In his visits to congregations of the diocese, Taylor said, he is stressing his initiative to build affordable housing on 25% of its mission and parish campuses. He said plans were afoot to hire a housing czar to help congregations envision, plan, and implement housing projects. “If 25% of our institutions do this, 4000-5000 of our neighbors will have places to lay their heads,” Taylor said.
Taylor said that Canon McCarthy has been leading an effort to form a system of hubs that will allow smaller congregations to share resources, particularly clergy, and make it easier for them to continue their ministries and share in the life of the diocese.
He said that Bishop Lennon Chang of the Diocese of Taiwan – part of The Episcopal Church – has invited him to Taiwan next September to help mark its 70th anniversary. Taylor said he also has invited Chang to visit the Diocese of Los Angeles in 2025.
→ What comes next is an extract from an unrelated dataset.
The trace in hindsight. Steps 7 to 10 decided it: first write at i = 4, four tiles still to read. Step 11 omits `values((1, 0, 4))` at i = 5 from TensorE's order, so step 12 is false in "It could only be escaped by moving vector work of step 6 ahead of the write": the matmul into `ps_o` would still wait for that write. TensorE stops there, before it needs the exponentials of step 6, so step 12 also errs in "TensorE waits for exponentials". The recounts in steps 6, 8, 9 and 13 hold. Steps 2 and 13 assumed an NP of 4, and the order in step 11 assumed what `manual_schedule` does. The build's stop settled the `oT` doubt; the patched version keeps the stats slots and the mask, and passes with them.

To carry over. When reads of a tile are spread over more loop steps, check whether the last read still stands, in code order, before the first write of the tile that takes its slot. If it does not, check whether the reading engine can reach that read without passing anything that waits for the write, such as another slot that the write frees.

Nishibayashi, who is co-chair of The Episcopal Church’s committee for nomination of the next presiding bishop, reported that the diocese is well-represented on the committee, with the Rev. Antonio Gallardo of St. Luke’s, Long Beach, and Thomas Diaz also serving as members. Nishibayashi referred to a set of three essays “describing the process and the history of the presiding bishop, those canonical things that describe and proscribe how that election takes place,” he said. The committee is forming a profile that will be released in coming weeks, to be followed by an invitation to submit names for consideration.
Diane Askren of Deanery 7 reported that there soon will be “a big old party” to celebrate the recent opening of new supportive housing at St. Michael’s Ministry Center in Riverside, shepherded to completion by the Rev. Canon Mary Crist.
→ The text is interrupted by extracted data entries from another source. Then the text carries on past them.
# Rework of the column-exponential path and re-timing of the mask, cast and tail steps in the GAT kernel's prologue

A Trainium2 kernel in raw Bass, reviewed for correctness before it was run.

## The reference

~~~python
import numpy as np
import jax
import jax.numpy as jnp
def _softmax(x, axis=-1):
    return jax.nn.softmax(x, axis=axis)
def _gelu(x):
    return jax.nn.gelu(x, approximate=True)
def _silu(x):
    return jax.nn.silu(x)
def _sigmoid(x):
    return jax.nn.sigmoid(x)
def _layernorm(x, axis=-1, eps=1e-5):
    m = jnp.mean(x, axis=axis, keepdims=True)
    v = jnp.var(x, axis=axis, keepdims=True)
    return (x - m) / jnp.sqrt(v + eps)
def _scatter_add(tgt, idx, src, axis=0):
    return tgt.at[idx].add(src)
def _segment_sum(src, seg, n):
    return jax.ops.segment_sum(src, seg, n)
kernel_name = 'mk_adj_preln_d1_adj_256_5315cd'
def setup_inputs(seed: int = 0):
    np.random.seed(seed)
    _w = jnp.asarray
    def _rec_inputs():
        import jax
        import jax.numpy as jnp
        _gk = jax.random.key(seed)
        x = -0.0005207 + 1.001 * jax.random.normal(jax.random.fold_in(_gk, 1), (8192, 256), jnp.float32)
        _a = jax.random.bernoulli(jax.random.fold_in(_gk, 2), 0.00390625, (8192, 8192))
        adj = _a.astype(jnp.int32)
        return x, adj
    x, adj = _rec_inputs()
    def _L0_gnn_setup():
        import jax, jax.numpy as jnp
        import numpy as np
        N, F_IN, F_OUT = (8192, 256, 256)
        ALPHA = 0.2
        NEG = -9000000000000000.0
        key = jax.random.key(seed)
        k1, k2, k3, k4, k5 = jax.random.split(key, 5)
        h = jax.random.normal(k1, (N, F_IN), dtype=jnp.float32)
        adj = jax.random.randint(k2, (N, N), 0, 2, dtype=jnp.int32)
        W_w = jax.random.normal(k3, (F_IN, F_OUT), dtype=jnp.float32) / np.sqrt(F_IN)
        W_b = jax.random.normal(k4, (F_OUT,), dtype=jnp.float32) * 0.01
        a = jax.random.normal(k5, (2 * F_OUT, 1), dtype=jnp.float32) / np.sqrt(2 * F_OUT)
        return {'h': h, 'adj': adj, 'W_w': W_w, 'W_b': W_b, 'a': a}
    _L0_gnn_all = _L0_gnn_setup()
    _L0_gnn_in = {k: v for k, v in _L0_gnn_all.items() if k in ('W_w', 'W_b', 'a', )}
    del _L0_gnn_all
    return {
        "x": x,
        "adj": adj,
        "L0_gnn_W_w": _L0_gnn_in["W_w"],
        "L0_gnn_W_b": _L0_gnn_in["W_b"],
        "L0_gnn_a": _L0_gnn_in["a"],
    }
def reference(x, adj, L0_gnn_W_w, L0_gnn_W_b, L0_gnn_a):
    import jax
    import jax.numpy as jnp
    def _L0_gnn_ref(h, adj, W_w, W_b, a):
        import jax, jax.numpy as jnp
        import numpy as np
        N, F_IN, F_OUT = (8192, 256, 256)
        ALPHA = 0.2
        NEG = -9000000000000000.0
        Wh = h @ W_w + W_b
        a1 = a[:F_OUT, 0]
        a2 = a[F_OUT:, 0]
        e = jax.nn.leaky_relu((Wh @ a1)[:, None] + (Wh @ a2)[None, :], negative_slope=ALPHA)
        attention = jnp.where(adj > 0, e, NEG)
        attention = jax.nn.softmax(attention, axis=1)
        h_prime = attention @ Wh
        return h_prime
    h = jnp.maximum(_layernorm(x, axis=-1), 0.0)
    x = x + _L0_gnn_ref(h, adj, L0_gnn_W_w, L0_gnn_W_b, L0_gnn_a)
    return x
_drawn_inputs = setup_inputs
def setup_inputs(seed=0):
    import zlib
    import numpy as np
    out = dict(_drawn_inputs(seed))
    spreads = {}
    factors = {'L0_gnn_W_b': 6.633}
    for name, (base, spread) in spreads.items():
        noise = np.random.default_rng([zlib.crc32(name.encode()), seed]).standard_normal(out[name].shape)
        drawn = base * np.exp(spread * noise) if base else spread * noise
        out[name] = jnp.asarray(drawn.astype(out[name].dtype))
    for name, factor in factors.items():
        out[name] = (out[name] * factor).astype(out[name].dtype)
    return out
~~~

Canon Bob Williams, canon for common life, reported that he has been working closely with the Immaculate Heart Community, which has recently leased office space within St. Paul’s Commons in Echo Park. The ministries of IHC — which owns and operates Immaculate Hearth High School and the Casa de Maria retreat house in Santa Barbara – and its new collaboration with the diocese will be highlighted in an Episcopal News article early next month. Williams also reminded council members that all congregations should provide their email lists to The Episcopal News so members can receive the Update. Lists may be sent to editor@ladiocese.org.
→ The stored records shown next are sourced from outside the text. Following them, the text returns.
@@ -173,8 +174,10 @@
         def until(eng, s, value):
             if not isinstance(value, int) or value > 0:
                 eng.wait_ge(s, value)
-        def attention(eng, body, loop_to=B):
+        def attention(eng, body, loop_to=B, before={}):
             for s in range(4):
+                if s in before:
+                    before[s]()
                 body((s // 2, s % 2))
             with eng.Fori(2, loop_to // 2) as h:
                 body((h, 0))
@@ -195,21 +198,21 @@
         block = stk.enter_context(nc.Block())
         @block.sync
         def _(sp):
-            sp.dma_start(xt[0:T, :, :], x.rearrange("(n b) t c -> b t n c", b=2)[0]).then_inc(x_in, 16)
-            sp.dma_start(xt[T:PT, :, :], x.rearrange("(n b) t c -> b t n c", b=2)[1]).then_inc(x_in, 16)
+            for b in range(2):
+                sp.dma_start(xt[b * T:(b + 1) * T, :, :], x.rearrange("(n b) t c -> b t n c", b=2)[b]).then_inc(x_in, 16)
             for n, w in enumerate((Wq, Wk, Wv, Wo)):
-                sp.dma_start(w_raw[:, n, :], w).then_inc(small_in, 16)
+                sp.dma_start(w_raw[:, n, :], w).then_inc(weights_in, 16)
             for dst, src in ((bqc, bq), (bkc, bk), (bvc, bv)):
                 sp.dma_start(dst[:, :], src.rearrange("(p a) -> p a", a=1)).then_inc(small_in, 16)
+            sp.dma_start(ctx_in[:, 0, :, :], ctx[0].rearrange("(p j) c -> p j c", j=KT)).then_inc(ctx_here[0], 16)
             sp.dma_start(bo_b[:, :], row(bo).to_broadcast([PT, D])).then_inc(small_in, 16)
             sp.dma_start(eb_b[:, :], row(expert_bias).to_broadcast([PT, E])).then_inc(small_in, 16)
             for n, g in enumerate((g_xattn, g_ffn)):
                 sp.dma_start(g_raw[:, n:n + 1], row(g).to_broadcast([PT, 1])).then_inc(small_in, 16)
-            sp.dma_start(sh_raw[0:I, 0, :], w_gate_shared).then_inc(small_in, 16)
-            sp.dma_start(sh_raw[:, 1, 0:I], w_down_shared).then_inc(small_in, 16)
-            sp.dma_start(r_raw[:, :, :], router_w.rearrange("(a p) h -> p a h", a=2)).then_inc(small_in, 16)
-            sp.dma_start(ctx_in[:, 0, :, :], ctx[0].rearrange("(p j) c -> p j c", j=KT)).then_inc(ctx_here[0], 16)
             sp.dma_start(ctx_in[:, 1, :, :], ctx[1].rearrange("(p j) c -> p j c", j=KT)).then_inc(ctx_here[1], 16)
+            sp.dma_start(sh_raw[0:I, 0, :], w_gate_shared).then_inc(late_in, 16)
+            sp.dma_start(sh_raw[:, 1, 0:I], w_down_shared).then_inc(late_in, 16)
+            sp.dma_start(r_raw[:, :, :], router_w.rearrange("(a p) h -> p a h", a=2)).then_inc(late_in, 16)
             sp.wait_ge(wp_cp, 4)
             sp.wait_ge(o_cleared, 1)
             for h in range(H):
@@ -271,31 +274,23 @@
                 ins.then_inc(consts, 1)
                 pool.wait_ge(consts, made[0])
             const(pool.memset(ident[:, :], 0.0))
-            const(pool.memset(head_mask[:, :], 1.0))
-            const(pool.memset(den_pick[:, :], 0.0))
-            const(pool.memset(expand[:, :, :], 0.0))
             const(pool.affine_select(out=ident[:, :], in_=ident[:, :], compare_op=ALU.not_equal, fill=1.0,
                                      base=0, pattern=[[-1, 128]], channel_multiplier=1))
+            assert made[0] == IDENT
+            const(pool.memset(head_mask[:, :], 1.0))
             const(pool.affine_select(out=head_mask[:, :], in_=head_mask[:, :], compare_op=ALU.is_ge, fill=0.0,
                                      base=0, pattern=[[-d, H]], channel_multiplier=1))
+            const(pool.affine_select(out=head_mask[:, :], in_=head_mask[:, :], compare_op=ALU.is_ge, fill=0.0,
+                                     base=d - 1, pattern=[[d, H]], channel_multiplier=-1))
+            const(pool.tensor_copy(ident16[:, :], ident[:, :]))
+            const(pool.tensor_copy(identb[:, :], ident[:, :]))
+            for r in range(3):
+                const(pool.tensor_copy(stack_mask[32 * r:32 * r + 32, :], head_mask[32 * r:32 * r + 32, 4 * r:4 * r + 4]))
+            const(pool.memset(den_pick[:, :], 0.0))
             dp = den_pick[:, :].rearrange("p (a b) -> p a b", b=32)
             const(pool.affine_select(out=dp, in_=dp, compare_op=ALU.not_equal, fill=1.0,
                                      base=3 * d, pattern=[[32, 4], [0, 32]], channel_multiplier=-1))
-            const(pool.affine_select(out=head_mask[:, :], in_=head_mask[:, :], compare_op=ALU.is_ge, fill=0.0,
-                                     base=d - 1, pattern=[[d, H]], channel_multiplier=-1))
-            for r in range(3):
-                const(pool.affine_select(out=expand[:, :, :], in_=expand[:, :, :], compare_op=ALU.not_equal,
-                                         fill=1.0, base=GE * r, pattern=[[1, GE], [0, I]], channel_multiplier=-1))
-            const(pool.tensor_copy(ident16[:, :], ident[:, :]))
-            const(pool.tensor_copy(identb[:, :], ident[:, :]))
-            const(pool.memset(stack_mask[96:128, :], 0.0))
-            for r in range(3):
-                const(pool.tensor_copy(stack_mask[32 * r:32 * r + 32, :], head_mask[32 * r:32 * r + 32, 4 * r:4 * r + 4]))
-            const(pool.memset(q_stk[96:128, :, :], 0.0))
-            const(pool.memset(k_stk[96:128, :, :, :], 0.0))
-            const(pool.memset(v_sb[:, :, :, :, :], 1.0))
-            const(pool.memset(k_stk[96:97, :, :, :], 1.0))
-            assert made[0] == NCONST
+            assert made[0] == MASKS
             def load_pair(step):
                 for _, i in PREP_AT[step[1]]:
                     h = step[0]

Williams also noted several funerals; those of late council member Nancy Doss; former ECW president, General Convention deputy and lay leader Canon Jenny Ladefoged; and former staff member and Chicana activist Canon Lydia Lopez, whose ashes were placed in the columbarium at St. Paul’s Commons on April 21.
Williams concluded his report by inviting all to the 40th annual scholarship benefit event for Neighborhood Youth Association, a diocesan institution serving at-risk youth, on May 13 at St. Matthew’s Church, Pacific Palisades.
CC Schroeder of the Redlands consortium of churches invited all to Trinity Camp, an institution since 1912, which will take place in Big Bear June 11 – 17. Cost is $500 per camper; some scholarships are available. Information is here.
Council will meet next on Thursday, May 11 via Zoom.